_What you should do_
What you hand back must match the listing exactly.

_Listed records_
|---|
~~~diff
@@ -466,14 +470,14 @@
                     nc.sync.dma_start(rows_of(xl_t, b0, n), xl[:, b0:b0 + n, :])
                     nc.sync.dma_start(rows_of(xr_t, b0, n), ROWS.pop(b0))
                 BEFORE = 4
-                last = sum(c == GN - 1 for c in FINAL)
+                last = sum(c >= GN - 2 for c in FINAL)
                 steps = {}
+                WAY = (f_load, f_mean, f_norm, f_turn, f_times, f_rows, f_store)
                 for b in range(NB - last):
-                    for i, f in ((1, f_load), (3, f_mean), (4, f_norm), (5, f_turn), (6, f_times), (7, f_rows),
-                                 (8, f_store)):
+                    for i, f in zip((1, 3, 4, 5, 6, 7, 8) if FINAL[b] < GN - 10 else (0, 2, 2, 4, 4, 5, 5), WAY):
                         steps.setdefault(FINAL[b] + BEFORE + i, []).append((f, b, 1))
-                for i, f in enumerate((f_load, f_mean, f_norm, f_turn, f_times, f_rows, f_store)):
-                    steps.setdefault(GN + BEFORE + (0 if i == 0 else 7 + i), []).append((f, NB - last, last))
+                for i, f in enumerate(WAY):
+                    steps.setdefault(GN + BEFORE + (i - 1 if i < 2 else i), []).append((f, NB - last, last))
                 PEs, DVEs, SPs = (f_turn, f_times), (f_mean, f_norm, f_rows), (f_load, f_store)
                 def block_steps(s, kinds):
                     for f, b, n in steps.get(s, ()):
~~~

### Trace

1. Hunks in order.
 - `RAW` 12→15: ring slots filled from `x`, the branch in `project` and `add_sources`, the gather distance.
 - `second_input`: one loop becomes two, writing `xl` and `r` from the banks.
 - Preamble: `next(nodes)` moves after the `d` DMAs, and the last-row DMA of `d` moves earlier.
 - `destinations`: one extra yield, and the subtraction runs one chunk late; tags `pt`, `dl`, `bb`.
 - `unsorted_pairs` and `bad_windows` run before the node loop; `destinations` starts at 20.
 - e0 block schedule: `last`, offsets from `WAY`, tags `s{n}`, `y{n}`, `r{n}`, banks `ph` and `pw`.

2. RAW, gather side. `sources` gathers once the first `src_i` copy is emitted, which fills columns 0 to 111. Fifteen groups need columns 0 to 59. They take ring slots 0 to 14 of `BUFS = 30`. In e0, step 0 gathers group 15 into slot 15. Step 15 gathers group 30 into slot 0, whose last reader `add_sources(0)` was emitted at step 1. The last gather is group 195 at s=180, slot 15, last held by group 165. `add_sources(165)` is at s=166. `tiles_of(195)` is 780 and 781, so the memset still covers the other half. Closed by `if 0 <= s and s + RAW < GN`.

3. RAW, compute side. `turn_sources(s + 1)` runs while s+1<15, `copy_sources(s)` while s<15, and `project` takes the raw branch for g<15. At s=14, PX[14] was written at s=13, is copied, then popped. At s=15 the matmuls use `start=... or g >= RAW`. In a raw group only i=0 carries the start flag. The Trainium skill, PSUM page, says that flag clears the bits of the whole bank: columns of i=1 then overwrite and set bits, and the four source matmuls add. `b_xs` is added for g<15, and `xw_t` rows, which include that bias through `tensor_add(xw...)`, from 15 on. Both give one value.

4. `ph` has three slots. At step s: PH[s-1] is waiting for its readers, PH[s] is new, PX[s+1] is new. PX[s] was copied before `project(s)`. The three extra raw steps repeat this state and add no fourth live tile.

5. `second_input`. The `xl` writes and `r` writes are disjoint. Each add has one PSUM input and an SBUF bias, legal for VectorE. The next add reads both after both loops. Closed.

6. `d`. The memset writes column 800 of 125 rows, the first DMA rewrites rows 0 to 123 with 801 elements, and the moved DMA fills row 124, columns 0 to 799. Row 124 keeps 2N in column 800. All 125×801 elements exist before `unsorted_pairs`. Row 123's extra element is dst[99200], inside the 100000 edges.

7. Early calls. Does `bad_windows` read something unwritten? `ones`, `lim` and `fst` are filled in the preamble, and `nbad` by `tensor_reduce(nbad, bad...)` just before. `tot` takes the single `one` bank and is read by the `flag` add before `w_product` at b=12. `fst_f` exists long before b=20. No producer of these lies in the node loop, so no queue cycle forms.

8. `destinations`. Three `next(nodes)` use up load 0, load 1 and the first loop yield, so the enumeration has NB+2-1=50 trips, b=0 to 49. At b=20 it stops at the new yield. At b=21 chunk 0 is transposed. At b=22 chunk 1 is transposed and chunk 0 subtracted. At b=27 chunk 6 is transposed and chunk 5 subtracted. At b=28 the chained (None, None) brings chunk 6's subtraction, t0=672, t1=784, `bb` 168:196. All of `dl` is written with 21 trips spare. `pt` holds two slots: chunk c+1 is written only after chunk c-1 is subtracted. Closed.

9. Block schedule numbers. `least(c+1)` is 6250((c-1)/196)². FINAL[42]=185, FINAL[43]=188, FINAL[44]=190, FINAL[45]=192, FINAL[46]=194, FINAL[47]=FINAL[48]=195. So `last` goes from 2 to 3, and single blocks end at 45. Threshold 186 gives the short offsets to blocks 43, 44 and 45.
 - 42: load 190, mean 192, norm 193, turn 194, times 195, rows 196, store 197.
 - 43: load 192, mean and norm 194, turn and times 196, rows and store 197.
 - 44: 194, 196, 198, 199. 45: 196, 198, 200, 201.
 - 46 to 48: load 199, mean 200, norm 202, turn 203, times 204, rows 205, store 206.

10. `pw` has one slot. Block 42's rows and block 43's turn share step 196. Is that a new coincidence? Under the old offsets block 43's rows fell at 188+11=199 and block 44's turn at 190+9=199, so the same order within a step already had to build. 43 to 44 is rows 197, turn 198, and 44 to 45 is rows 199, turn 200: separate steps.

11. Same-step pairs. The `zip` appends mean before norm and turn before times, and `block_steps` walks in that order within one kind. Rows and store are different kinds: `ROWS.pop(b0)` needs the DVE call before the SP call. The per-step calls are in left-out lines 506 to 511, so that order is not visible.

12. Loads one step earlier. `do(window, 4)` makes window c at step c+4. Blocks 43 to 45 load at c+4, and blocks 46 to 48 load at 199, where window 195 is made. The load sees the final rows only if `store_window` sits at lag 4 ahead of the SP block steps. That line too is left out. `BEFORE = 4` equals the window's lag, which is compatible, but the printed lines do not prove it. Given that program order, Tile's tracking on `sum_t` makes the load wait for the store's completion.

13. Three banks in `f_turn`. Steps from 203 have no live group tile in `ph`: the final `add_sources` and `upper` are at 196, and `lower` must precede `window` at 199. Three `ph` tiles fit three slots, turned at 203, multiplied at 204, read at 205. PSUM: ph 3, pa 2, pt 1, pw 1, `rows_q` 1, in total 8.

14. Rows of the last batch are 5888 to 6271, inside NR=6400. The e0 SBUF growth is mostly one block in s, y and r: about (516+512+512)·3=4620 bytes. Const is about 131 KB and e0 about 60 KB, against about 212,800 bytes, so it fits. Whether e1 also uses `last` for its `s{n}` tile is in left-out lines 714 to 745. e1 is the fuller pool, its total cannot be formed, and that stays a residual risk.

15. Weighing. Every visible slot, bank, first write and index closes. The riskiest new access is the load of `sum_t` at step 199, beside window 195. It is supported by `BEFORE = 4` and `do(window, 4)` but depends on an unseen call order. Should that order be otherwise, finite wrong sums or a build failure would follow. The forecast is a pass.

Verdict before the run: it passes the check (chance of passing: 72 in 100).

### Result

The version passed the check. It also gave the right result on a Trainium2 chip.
|---|
_Written reply_
~~~diff
@@ -466,14 +470,14 @@
                     nc.sync.dma_start(rows_of(xl_t, b0, n), xl[:, b0:b0 + n, :])
                     nc.sync.dma_start(rows_of(xr_t, b0, n), ROWS.pop(b0))
                 BEFORE = 4
-                last = sum(c == GN - 1 for c in FINAL)
+                last = sum(c >= GN - 2 for c in FINAL)
                 steps = {}
+                WAY = (f_load, f_mean, f_norm, f_turn, f_times, f_rows, f_store)
                 for b in range(NB - last):
-                    for i, f in ((1, f_load), (3, f_mean), (4, f_norm), (5, f_turn), (6, f_times), (7, f_rows),
-                                 (8, f_store)):
+                    for i, f in zip((1, 3, 4, 5, 6, 7, 8) if FINAL[b] < GN - 10 else (0, 2, 2, 4, 4, 5, 5), WAY):
                         steps.setdefault(FINAL[b] + BEFORE + i, []).append((f, b, 1))
-                for i, f in enumerate((f_load, f_mean, f_norm, f_turn, f_times, f_rows, f_store)):
-                    steps.setdefault(GN + BEFORE + (0 if i == 0 else 7 + i), []).append((f, NB - last, last))
+                for i, f in enumerate(WAY):
+                    steps.setdefault(GN + BEFORE + (i - 1 if i < 2 else i), []).append((f, NB - last, last))
                 PEs, DVEs, SPs = (f_turn, f_times), (f_mean, f_norm, f_rows), (f_load, f_store)
                 def block_steps(s, kinds):
                     for f, b, n in steps.get(s, ()):
~~~

### Trace

1. Hunks in order.
 - `RAW` 12→15: ring slots filled from `x`, the branch in `project` and `add_sources`, the gather distance.
 - `second_input`: one loop becomes two, writing `xl` and `r` from the banks.
 - Preamble: `next(nodes)` moves after the `d` DMAs, and the last-row DMA of `d` moves earlier.
 - `destinations`: one extra yield, and the subtraction runs one chunk late; tags `pt`, `dl`, `bb`.
 - `unsorted_pairs` and `bad_windows` run before the node loop; `destinations` starts at 20.
 - e0 block schedule: `last`, offsets from `WAY`, tags `s{n}`, `y{n}`, `r{n}`, banks `ph` and `pw`.

2. RAW, gather side. `sources` gathers once the first `src_i` copy is emitted, which fills columns 0 to 111. Fifteen groups need columns 0 to 59. They take ring slots 0 to 14 of `BUFS = 30`. In e0, step 0 gathers group 15 into slot 15. Step 15 gathers group 30 into slot 0, whose last reader `add_sources(0)` was emitted at step 1. The last gather is group 195 at s=180, slot 15, last held by group 165. `add_sources(165)` is at s=166. `tiles_of(195)` is 780 and 781, so the memset still covers the other half. Closed by `if 0 <= s and s + RAW < GN`.

3. RAW, compute side. `turn_sources(s + 1)` runs while s+1<15, `copy_sources(s)` while s<15, and `project` takes the raw branch for g<15. At s=14, PX[14] was written at s=13, is copied, then popped. At s=15 the matmuls use `start=... or g >= RAW`. In a raw group only i=0 carries the start flag. The Trainium skill, PSUM page, says that flag clears the bits of the whole bank: columns of i=1 then overwrite and set bits, and the four source matmuls add. `b_xs` is added for g<15, and `xw_t` rows, which include that bias through `tensor_add(xw...)`, from 15 on. Both give one value.

4. `ph` has three slots. At step s: PH[s-1] is waiting for its readers, PH[s] is new, PX[s+1] is new. PX[s] was copied before `project(s)`. The three extra raw steps repeat this state and add no fourth live tile.

5. `second_input`. The `xl` writes and `r` writes are disjoint. Each add has one PSUM input and an SBUF bias, legal for VectorE. The next add reads both after both loops. Closed.

6. `d`. The memset writes column 800 of 125 rows, the first DMA rewrites rows 0 to 123 with 801 elements, and the moved DMA fills row 124, columns 0 to 799. Row 124 keeps 2N in column 800. All 125×801 elements exist before `unsorted_pairs`. Row 123's extra element is dst[99200], inside the 100000 edges.

7. Early calls. Does `bad_windows` read something unwritten? `ones`, `lim` and `fst` are filled in the preamble, and `nbad` by `tensor_reduce(nbad, bad...)` just before. `tot` takes the single `one` bank and is read by the `flag` add before `w_product` at b=12. `fst_f` exists long before b=20. No producer of these lies in the node loop, so no queue cycle forms.

8. `destinations`. Three `next(nodes)` use up load 0, load 1 and the first loop yield, so the enumeration has NB+2-1=50 trips, b=0 to 49. At b=20 it stops at the new yield. At b=21 chunk 0 is transposed. At b=22 chunk 1 is transposed and chunk 0 subtracted. At b=27 chunk 6 is transposed and chunk 5 subtracted. At b=28 the chained (None, None) brings chunk 6's subtraction, t0=672, t1=784, `bb` 168:196. All of `dl` is written with 21 trips spare. `pt` holds two slots: chunk c+1 is written only after chunk c-1 is subtracted. Closed.

9. Block schedule numbers. `least(c+1)` is 6250((c-1)/196)². FINAL[42]=185, FINAL[43]=188, FINAL[44]=190, FINAL[45]=192, FINAL[46]=194, FINAL[47]=FINAL[48]=195. So `last` goes from 2 to 3, and single blocks end at 45. Threshold 186 gives the short offsets to blocks 43, 44 and 45.
 - 42: load 190, mean 192, norm 193, turn 194, times 195, rows 196, store 197.
 - 43: load 192, mean and norm 194, turn and times 196, rows and store 197.
 - 44: 194, 196, 198, 199. 45: 196, 198, 200, 201.
 - 46 to 48: load 199, mean 200, norm 202, turn 203, times 204, rows 205, store 206.

10. `pw` has one slot. Block 42's rows and block 43's turn share step 196. Is that a new coincidence? Under the old offsets block 43's rows fell at 188+11=199 and block 44's turn at 190+9=199, so the same order within a step already had to build. 43 to 44 is rows 197, turn 198, and 44 to 45 is rows 199, turn 200: separate steps.

11. Same-step pairs. The `zip` appends mean before norm and turn before times, and `block_steps` walks in that order within one kind. Rows and store are different kinds: `ROWS.pop(b0)` needs the DVE call before the SP call. The per-step calls are in left-out lines 506 to 511, so that order is not visible.

12. Loads one step earlier. `do(window, 4)` makes window c at step c+4. Blocks 43 to 45 load at c+4, and blocks 46 to 48 load at 199, where window 195 is made. The load sees the final rows only if `store_window` sits at lag 4 ahead of the SP block steps. That line too is left out. `BEFORE = 4` equals the window's lag, which is compatible, but the printed lines do not prove it. Given that program order, Tile's tracking on `sum_t` makes the load wait for the store's completion.

13. Three banks in `f_turn`. Steps from 203 have no live group tile in `ph`: the final `add_sources` and `upper` are at 196, and `lower` must precede `window` at 199. Three `ph` tiles fit three slots, turned at 203, multiplied at 204, read at 205. PSUM: ph 3, pa 2, pt 1, pw 1, `rows_q` 1, in total 8.

14. Rows of the last batch are 5888 to 6271, inside NR=6400. The e0 SBUF growth is mostly one block in s, y and r: about (516+512+512)·3=4620 bytes. Const is about 131 KB and e0 about 60 KB, against about 212,800 bytes, so it fits. Whether e1 also uses `last` for its `s{n}` tile is in left-out lines 714 to 745. e1 is the fuller pool, its total cannot be formed, and that stays a residual risk.

15. Weighing. Every visible slot, bank, first write and index closes. The riskiest new access is the load of `sum_t` at step 199, beside window 195. It is supported by `BEFORE = 4` and `do(window, 4)` but depends on an unseen call order. Should that order be otherwise, finite wrong sums or a build failure would follow. The forecast is a pass.

Verdict before the run: it passes the check (chance of passing: 72 in 100).

### Result

The version passed the check. It also gave the right result on a Trainium2 chip.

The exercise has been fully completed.